The use of the rod became a means of miracles; it quite literally became a means of God’s gracious deliverance (7:9–10, 15–20; 8:5, 16–17; 9:23; 10:13; 14:16; 17:5–7, 9–16). In fact, the authority of God became so closely associated with the rod of Moses that it was referred to as “the rod of God” (4:20; 17:9). Moses wielded it, but God vindicated it. By the rod, others were made aware of the person, the power and the authority of God. The rod was intended to secure reverence and deliverance. So it is with the rod wielded by parents.

When parents use the biblical rod of discipline correctly, then God attends it with His authority. And wonderful results occur. The child is pointed to God as the ultimate authority and an opportunity is created to proclaim the gospel to the sinning child. The inflicting of pain is followed by the injection of hope. Yes, the biblical rod of discipline properly used by parents is a wonderful means of grace. Wield it wisely and wield it well.

Unfortunately, parents, like Moses, are at times guilty of abusing God’s rod.

In Numbers 20:1–13 we have the record of a frustrated, because temporarily faithless, Moses taking matters into his own hands. God had commanded Moses to speak to the rock and then water would flow for His thirsty people. Moses, in anger, struck the rock. Note the revelation of his heart: “Hear now you rebels! Must we bring water for you out of this rock?” Well, Moses, not really! Actually that was God’s responsibility. Moses forgot that the rod was God’s, not his. And Moses paid a dear price for his failure. But the sorest result was that he dishonoured God before those whom he was leading (v. 12).

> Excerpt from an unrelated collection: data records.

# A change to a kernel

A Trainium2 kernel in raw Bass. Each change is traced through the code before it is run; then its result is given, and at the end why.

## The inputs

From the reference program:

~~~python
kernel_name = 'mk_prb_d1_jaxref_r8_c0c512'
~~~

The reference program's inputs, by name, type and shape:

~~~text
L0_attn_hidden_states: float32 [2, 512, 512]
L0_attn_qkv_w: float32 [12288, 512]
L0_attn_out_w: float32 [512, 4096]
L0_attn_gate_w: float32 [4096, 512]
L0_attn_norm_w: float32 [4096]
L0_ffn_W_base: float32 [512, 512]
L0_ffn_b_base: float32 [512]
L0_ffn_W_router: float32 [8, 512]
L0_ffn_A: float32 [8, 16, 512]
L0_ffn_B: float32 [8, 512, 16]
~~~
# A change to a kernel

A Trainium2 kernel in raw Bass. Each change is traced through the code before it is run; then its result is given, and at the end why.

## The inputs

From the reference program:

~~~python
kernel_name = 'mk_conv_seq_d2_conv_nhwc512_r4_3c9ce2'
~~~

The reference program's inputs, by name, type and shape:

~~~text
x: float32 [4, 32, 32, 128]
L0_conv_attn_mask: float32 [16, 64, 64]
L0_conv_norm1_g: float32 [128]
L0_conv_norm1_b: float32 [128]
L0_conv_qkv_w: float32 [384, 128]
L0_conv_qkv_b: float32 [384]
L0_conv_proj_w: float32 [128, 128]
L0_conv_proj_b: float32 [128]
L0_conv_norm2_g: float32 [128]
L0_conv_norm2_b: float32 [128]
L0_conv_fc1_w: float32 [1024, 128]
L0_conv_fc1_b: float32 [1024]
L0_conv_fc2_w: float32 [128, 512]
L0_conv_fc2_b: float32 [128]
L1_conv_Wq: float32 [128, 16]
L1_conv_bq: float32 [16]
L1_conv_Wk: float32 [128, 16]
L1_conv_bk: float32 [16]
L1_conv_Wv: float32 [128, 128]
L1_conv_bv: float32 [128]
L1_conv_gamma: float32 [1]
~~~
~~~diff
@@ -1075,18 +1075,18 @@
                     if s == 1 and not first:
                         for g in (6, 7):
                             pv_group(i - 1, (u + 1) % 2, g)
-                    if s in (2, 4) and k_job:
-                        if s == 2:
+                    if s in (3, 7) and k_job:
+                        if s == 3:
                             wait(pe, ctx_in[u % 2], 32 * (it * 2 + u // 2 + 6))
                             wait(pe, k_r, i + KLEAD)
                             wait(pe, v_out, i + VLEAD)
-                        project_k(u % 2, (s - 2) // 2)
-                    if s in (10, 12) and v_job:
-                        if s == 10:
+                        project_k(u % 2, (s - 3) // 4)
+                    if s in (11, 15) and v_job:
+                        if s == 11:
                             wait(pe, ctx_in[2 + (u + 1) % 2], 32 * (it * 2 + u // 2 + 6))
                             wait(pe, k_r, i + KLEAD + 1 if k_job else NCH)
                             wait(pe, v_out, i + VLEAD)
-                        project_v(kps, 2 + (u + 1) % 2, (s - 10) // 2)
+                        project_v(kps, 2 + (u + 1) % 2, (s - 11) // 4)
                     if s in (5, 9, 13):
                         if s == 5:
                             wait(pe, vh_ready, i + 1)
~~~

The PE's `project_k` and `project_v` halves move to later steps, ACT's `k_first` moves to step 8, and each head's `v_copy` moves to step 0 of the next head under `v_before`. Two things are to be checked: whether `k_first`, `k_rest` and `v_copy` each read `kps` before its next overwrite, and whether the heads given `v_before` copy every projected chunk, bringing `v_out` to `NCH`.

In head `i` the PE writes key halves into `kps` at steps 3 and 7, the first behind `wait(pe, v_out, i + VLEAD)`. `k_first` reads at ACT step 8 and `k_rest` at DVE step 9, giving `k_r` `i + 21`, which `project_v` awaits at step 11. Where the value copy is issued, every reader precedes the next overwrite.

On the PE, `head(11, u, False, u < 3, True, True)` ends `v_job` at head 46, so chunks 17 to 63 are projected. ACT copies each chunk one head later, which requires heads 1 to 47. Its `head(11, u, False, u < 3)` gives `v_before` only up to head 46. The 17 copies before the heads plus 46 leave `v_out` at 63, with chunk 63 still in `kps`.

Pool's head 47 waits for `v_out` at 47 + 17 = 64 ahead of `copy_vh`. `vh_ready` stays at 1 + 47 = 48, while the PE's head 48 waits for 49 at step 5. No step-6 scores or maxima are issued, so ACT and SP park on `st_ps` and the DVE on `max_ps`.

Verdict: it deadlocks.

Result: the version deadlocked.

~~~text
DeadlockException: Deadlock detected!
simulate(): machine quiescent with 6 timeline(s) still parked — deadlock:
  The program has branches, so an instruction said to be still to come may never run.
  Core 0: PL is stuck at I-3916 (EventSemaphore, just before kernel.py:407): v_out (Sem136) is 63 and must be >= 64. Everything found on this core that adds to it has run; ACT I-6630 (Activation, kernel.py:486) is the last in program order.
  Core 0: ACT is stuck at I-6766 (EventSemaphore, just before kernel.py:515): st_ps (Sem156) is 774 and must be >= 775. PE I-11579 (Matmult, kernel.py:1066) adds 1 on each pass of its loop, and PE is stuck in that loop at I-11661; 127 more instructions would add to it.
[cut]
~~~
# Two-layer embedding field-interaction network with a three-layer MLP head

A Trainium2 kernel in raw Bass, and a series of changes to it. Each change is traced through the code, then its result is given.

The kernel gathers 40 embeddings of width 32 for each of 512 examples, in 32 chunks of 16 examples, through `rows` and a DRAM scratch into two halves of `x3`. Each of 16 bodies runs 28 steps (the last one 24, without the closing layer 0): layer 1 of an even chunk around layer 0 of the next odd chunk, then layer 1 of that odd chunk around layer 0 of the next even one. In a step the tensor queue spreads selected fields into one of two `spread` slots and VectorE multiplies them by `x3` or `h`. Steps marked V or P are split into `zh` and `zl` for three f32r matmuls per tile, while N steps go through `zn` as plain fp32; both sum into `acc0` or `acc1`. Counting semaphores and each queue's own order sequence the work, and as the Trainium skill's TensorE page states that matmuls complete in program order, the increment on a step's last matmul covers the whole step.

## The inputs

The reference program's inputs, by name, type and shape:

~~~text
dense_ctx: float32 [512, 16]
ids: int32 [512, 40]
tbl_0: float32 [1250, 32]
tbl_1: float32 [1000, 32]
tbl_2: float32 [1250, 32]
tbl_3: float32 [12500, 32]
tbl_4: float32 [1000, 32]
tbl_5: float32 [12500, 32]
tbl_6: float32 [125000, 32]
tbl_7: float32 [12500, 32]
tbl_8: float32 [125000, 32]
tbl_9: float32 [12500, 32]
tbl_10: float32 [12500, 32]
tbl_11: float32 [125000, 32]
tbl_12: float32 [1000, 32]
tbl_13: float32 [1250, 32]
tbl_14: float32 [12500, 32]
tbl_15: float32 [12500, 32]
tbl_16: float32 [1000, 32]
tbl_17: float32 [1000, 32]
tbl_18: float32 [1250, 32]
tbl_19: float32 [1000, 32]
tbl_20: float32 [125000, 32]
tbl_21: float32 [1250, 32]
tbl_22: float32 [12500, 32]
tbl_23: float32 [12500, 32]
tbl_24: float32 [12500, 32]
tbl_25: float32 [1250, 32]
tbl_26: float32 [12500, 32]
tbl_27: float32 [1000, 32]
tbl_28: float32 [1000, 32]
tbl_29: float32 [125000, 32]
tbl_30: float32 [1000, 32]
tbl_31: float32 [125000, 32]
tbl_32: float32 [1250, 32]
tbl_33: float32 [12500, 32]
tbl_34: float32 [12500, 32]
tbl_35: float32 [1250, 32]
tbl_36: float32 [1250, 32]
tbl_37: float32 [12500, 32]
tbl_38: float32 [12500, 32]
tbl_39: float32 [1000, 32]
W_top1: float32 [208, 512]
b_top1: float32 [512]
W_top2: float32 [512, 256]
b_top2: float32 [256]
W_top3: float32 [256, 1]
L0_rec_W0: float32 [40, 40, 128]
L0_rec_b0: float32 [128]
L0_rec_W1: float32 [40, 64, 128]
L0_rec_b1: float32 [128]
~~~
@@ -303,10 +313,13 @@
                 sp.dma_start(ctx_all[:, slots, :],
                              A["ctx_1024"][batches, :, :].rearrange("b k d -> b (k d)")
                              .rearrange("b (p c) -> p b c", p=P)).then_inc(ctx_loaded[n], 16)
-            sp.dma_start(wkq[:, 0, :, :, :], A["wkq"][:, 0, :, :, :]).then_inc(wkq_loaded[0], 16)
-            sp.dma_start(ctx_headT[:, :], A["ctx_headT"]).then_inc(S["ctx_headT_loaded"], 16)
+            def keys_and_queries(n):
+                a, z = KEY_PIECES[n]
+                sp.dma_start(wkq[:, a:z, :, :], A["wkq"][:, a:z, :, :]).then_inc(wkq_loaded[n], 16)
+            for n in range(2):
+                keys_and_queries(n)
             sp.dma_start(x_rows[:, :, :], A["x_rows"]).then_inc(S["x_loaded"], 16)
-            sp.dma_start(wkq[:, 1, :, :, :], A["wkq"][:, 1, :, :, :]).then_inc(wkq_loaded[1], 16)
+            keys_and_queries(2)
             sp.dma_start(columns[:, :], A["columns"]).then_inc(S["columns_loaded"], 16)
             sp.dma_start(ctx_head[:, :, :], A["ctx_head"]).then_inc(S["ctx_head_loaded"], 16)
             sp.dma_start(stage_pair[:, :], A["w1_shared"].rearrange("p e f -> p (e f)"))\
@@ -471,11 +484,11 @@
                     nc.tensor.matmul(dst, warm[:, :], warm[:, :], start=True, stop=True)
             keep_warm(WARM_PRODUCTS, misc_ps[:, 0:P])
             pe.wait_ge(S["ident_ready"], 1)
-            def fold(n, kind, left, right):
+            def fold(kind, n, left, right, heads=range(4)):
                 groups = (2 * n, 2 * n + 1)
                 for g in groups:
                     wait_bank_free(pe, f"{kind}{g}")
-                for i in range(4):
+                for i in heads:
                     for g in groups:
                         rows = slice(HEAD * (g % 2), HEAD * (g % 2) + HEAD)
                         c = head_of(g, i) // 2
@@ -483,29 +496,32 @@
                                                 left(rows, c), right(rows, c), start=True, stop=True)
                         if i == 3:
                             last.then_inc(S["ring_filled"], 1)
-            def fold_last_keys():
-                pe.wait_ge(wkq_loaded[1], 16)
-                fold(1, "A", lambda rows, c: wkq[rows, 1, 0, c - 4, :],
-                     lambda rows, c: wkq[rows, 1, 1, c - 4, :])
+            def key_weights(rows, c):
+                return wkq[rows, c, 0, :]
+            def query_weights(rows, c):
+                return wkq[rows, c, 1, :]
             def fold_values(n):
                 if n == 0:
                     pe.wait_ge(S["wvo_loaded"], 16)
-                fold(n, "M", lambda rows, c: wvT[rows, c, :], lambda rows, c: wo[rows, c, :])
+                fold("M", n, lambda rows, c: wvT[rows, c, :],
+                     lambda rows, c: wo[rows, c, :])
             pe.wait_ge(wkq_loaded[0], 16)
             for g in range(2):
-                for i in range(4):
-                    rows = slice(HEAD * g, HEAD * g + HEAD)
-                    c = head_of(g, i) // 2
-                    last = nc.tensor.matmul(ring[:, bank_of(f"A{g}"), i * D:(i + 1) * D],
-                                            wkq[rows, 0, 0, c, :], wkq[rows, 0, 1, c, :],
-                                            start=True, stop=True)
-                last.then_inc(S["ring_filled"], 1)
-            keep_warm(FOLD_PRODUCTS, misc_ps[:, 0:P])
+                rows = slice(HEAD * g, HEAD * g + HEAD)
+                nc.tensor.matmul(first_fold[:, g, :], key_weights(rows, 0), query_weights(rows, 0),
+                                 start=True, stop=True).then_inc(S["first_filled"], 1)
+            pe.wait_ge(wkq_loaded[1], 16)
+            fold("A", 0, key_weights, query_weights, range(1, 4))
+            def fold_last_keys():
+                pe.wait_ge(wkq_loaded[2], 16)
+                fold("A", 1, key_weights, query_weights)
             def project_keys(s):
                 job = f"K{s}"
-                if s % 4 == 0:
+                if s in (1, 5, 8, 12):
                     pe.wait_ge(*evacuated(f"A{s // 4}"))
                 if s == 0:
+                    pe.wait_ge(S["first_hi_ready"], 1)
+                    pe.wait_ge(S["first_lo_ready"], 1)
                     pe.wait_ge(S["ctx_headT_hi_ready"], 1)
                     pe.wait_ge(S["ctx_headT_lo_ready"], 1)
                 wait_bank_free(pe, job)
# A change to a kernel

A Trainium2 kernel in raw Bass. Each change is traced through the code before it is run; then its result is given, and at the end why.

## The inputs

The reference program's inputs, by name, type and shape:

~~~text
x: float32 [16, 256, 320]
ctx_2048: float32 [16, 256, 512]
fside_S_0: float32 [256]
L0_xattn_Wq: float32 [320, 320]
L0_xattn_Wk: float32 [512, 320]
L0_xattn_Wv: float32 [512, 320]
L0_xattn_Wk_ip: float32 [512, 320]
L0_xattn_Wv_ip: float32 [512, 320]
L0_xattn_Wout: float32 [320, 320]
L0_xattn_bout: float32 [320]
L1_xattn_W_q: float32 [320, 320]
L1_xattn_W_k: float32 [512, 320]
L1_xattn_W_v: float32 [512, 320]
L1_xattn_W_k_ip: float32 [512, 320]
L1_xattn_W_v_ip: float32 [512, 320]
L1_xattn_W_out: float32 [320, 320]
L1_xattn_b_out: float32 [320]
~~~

Parents, we cannot change the hearts of our children. But God can. Our sinful anger is merely a confession of our own unbelief and arrogance. Use the rod, but use it biblically. That is, use it as the rod of God. When you use it, remember and rely upon Him.

When a parent loses his or her temper with the rod, he or she is no longer disciplining but is rather striking the child in anger. That is no means of grace but rather a grave abuse of power. Such behaviour is not a tie that binds but rather a rod that breaks. The results can be both physically and spiritually destructive.

One day your children will be older and they will reminisce about how they were disciplined. What will they remember? That is entirely up to you. Will they remember the rod as a means of grace which bound their heart to yours and ultimately to God? Or will they carry the painful memory of an angry parent? Make sure that your rod is God’s rod. For when it is, then it will be a tie that binds.